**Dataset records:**
==========
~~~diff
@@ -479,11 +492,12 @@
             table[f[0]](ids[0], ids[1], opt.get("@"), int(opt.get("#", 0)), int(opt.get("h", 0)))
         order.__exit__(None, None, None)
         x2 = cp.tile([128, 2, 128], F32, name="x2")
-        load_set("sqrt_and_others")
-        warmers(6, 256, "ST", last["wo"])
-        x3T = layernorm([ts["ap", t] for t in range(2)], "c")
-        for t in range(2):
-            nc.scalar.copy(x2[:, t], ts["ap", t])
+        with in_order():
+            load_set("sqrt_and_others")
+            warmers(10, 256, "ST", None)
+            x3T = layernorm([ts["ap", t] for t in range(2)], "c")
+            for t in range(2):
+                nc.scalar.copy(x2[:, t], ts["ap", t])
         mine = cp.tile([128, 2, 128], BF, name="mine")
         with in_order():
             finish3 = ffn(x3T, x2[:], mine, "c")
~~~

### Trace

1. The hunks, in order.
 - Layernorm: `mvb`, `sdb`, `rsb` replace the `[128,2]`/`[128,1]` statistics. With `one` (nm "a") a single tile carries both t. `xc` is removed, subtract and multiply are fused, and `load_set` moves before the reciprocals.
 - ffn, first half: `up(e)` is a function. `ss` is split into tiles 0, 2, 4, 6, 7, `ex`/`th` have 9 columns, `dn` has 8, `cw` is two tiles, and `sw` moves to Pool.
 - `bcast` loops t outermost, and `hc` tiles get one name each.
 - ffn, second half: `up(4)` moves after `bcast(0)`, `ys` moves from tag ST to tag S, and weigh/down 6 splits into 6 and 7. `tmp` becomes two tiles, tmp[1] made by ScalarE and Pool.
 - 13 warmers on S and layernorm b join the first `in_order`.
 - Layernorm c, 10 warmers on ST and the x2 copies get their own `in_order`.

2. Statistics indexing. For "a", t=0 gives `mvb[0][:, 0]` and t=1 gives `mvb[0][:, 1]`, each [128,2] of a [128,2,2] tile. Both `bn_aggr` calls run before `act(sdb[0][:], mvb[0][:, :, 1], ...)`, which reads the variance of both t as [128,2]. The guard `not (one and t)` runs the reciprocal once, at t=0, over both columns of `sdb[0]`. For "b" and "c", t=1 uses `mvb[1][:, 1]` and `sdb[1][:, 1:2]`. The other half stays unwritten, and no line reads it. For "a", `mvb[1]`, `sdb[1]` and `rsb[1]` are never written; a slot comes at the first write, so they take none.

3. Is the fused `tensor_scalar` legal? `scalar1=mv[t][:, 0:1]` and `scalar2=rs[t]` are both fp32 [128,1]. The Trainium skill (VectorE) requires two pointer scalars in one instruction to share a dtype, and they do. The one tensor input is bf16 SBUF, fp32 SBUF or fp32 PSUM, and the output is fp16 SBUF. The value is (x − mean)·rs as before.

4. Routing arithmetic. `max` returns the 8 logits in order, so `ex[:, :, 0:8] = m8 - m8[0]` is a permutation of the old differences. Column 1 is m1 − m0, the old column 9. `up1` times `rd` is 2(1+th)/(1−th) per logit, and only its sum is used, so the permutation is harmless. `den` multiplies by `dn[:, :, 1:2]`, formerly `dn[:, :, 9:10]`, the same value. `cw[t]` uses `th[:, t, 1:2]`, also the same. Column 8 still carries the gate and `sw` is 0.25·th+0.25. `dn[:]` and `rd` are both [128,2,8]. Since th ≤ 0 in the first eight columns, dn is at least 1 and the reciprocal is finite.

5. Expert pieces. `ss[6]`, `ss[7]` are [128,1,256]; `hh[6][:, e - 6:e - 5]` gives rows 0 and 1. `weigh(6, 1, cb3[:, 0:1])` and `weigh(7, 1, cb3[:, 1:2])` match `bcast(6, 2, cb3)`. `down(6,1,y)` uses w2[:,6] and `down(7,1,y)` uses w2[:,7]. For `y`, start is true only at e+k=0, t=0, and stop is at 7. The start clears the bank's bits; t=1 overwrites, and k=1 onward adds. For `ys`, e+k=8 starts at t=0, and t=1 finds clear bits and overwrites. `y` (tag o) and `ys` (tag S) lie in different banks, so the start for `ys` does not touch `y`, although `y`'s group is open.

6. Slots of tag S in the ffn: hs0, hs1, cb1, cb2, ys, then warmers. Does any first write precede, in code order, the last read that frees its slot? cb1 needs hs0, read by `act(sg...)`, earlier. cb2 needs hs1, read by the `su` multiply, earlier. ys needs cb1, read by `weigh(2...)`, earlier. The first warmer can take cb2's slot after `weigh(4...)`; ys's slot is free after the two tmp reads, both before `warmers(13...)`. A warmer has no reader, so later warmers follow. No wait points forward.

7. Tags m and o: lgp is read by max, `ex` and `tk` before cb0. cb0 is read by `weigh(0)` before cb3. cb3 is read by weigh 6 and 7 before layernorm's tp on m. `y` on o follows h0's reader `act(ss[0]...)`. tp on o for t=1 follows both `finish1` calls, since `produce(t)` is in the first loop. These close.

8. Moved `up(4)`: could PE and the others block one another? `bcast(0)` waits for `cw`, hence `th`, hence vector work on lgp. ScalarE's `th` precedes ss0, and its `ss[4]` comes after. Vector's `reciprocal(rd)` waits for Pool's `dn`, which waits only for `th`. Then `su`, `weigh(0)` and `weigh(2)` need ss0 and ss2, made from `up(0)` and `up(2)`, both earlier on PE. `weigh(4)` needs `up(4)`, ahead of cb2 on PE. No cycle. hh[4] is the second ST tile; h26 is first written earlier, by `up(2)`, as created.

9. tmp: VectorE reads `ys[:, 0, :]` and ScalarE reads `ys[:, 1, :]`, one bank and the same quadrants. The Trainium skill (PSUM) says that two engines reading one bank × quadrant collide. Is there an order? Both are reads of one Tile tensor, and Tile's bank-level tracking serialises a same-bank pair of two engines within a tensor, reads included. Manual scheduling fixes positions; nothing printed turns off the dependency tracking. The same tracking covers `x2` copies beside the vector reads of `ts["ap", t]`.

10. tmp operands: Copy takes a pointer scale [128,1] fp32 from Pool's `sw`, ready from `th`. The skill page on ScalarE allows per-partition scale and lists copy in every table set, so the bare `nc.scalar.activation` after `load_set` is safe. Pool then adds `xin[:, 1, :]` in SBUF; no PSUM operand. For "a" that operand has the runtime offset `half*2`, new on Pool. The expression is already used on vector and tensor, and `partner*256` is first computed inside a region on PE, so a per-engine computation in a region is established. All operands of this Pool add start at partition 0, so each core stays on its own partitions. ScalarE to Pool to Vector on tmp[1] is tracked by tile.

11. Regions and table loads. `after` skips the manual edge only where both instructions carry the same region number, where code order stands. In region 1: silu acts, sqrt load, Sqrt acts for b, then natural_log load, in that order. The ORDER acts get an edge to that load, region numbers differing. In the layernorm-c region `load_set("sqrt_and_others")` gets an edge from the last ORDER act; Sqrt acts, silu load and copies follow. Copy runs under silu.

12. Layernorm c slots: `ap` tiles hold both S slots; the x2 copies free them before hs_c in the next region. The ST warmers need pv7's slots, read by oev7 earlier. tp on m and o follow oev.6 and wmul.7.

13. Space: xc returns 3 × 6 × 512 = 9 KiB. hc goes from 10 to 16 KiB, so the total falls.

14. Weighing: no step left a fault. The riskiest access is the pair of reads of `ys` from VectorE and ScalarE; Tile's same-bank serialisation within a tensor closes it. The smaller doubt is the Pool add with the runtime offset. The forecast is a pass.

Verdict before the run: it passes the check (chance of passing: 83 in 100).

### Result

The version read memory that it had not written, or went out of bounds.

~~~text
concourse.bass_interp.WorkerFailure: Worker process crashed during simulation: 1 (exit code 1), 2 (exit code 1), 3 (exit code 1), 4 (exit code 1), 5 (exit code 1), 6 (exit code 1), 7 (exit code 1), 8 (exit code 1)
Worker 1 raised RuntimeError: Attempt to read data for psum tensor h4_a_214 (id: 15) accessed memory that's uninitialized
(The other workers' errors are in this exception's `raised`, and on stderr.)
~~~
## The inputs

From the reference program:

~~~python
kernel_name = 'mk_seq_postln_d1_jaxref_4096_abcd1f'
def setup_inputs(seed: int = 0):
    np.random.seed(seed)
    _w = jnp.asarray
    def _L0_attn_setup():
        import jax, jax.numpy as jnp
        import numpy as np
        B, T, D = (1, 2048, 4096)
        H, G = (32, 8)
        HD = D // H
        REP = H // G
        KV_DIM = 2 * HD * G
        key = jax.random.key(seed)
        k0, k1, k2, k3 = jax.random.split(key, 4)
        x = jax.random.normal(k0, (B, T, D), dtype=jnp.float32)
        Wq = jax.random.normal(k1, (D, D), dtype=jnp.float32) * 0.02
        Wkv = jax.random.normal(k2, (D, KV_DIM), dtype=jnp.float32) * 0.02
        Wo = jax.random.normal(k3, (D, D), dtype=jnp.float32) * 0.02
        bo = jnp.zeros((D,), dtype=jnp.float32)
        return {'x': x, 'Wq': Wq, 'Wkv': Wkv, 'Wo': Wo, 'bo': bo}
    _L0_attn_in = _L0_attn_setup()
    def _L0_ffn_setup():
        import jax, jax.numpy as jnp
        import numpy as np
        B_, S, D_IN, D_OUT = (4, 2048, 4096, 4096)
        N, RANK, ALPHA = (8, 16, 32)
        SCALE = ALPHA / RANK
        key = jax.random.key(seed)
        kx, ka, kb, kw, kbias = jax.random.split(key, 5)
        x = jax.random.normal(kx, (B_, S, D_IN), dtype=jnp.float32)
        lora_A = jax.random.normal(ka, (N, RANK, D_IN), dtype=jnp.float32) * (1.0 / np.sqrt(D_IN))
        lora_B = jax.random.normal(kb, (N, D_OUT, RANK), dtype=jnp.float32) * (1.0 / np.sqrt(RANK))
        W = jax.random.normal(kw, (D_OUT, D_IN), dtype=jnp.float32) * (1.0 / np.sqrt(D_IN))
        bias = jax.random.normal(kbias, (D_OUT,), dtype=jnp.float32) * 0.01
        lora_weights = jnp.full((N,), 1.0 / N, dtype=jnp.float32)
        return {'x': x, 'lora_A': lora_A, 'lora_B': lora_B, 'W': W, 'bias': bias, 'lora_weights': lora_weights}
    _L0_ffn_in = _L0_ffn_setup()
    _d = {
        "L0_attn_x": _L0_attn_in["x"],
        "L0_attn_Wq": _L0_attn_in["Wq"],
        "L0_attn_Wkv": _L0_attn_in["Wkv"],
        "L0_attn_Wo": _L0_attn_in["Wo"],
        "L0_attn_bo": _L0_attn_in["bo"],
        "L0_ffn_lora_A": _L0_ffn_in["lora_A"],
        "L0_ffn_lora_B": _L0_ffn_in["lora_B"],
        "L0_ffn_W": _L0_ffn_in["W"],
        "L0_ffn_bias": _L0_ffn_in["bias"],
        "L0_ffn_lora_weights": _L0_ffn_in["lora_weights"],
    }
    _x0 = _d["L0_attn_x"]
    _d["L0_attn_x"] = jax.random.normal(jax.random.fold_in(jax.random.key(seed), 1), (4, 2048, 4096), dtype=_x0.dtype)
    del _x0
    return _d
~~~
==========
**AIM OF THE TASK:** Go through the records and copy each line with "into" in it.

**ANSWER SPACE:**
 - ffn, first half: `up(e)` is a function. `ss` is split into tiles 0, 2, 4, 6, 7, `ex`/`th` have 9 columns, `dn` has 8, `cw` is two tiles, and `sw` moves to Pool.
 - ffn, second half: `up(4)` moves after `bcast(0)`, `ys` moves from tag ST to tag S, and weigh/down 6 splits into 6 and 7. `tmp` becomes two tiles, tmp[1] made by ScalarE and Pool.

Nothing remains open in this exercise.